Top of Data
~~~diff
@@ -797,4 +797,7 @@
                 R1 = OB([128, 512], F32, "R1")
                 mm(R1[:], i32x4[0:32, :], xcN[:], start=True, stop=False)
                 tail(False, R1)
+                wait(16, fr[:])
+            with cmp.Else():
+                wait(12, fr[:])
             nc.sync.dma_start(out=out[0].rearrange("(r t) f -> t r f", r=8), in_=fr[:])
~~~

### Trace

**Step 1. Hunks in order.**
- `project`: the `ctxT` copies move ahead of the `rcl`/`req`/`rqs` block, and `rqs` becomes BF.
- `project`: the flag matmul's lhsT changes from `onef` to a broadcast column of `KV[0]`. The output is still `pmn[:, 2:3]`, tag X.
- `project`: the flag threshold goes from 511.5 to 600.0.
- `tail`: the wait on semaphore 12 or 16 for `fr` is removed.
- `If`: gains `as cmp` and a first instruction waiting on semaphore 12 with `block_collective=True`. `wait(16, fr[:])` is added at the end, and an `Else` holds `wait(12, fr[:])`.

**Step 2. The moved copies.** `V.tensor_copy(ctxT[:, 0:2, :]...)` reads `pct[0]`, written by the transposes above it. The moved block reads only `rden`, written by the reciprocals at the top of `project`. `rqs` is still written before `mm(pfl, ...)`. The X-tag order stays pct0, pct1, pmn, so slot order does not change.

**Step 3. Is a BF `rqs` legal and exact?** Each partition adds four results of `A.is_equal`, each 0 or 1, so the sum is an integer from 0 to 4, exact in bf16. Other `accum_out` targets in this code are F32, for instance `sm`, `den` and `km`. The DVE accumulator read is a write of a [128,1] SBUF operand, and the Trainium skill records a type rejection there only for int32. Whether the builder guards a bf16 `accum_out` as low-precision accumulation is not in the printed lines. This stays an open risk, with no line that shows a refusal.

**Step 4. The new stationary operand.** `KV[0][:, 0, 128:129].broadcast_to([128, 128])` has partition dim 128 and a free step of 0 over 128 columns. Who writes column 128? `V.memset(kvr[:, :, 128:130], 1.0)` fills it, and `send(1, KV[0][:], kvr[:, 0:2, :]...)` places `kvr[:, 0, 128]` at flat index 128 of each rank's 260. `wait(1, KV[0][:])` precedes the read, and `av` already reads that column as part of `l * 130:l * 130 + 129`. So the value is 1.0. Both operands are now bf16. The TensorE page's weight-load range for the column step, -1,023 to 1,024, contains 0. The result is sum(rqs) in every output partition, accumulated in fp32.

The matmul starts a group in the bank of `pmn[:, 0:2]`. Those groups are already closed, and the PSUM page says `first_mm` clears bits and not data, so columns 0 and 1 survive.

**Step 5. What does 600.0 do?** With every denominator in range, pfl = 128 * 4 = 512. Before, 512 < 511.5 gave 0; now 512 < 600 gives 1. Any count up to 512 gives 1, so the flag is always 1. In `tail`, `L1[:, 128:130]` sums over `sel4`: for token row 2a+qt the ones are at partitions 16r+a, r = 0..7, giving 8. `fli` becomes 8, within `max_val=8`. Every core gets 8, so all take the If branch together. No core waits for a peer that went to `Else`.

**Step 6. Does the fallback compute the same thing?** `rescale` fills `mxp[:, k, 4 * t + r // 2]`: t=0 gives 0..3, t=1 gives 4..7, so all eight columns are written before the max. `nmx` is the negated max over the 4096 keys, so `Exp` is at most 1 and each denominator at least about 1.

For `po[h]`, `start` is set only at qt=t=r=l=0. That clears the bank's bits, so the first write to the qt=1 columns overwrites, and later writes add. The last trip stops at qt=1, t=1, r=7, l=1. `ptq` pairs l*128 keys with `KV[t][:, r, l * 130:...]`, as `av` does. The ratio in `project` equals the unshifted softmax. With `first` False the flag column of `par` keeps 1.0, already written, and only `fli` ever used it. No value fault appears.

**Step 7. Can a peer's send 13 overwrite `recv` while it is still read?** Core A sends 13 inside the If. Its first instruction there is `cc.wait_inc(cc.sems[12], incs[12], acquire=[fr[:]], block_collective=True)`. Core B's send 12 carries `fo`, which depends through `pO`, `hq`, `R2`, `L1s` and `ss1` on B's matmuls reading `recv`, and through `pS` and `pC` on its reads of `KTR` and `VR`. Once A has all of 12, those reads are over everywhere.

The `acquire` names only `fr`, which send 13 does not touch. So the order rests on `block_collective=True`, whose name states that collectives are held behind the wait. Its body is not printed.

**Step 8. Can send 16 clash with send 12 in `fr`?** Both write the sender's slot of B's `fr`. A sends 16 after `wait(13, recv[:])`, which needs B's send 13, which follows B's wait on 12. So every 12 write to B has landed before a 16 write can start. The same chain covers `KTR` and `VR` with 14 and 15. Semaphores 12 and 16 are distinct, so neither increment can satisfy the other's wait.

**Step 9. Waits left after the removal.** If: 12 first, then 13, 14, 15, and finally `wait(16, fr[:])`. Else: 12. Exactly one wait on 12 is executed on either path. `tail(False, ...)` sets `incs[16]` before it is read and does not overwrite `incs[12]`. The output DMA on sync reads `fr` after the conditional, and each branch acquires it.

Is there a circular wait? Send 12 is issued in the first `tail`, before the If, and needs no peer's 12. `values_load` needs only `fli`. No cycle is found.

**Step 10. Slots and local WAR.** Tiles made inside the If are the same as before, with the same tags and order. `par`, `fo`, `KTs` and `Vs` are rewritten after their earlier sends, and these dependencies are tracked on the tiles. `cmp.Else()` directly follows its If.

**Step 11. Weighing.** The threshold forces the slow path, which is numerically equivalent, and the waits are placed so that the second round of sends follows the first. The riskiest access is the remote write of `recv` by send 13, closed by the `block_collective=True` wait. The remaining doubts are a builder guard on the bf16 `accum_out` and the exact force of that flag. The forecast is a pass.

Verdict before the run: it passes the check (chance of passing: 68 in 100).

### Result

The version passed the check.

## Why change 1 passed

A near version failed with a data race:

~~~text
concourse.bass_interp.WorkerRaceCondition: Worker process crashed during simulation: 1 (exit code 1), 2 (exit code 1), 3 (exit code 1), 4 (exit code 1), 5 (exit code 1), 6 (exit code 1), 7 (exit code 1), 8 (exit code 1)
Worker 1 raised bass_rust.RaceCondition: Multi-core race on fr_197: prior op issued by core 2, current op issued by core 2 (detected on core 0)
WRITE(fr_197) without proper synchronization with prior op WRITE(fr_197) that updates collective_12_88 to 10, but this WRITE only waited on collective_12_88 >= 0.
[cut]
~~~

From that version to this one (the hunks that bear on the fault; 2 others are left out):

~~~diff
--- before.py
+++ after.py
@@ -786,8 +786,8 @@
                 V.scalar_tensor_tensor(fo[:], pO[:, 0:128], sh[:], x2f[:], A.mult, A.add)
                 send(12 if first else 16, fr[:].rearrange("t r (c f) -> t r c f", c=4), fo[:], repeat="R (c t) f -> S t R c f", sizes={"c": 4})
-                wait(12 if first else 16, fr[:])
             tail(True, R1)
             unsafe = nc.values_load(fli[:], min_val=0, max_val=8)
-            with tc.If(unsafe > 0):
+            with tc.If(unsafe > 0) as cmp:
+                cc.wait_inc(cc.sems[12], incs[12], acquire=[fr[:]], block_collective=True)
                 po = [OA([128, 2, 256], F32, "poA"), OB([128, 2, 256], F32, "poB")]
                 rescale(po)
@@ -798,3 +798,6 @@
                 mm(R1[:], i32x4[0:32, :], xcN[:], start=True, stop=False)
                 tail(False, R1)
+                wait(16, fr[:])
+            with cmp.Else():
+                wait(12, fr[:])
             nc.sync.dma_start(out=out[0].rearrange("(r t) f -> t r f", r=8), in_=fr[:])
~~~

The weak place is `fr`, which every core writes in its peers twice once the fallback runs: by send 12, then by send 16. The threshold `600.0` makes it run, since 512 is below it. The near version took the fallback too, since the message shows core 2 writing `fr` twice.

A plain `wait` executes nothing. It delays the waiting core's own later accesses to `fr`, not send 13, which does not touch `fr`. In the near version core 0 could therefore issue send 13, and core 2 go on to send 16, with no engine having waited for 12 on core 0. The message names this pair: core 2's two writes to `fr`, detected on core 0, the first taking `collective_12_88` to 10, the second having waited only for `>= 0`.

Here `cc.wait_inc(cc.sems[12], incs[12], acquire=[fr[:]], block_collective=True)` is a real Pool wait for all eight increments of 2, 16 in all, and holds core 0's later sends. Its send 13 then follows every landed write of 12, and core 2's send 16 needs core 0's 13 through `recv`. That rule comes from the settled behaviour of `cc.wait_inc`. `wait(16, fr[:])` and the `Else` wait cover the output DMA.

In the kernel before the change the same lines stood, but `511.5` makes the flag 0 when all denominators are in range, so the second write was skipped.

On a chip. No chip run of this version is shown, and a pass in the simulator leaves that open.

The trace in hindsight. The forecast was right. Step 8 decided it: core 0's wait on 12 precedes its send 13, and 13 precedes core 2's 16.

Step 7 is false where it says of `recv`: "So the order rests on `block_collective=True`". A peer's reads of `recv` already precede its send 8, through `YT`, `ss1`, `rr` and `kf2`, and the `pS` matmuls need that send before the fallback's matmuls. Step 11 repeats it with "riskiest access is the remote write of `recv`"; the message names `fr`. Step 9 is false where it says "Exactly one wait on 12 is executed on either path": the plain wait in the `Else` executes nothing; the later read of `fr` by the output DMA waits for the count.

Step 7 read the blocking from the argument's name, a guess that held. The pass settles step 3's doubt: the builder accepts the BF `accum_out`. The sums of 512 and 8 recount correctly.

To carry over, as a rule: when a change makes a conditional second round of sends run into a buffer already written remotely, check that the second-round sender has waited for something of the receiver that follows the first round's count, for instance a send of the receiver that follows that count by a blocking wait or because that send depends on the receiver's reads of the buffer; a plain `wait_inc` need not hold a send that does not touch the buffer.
Bottom of Data
- Exercise:
Reproduce word for word only the first line of the listing above and each line after it through the line with "the wait on".

- Exercise output:
~~~diff
@@ -797,4 +797,7 @@
                 R1 = OB([128, 512], F32, "R1")
                 mm(R1[:], i32x4[0:32, :], xcN[:], start=True, stop=False)
                 tail(False, R1)
+                wait(16, fr[:])
+            with cmp.Else():
+                wait(12, fr[:])
             nc.sync.dma_start(out=out[0].rearrange("(r t) f -> t r f", r=8), in_=fr[:])
~~~

### Trace

**Step 1. Hunks in order.**
- `project`: the `ctxT` copies move ahead of the `rcl`/`req`/`rqs` block, and `rqs` becomes BF.
- `project`: the flag matmul's lhsT changes from `onef` to a broadcast column of `KV[0]`. The output is still `pmn[:, 2:3]`, tag X.
- `project`: the flag threshold goes from 511.5 to 600.0.
- `tail`: the wait on semaphore 12 or 16 for `fr` is removed.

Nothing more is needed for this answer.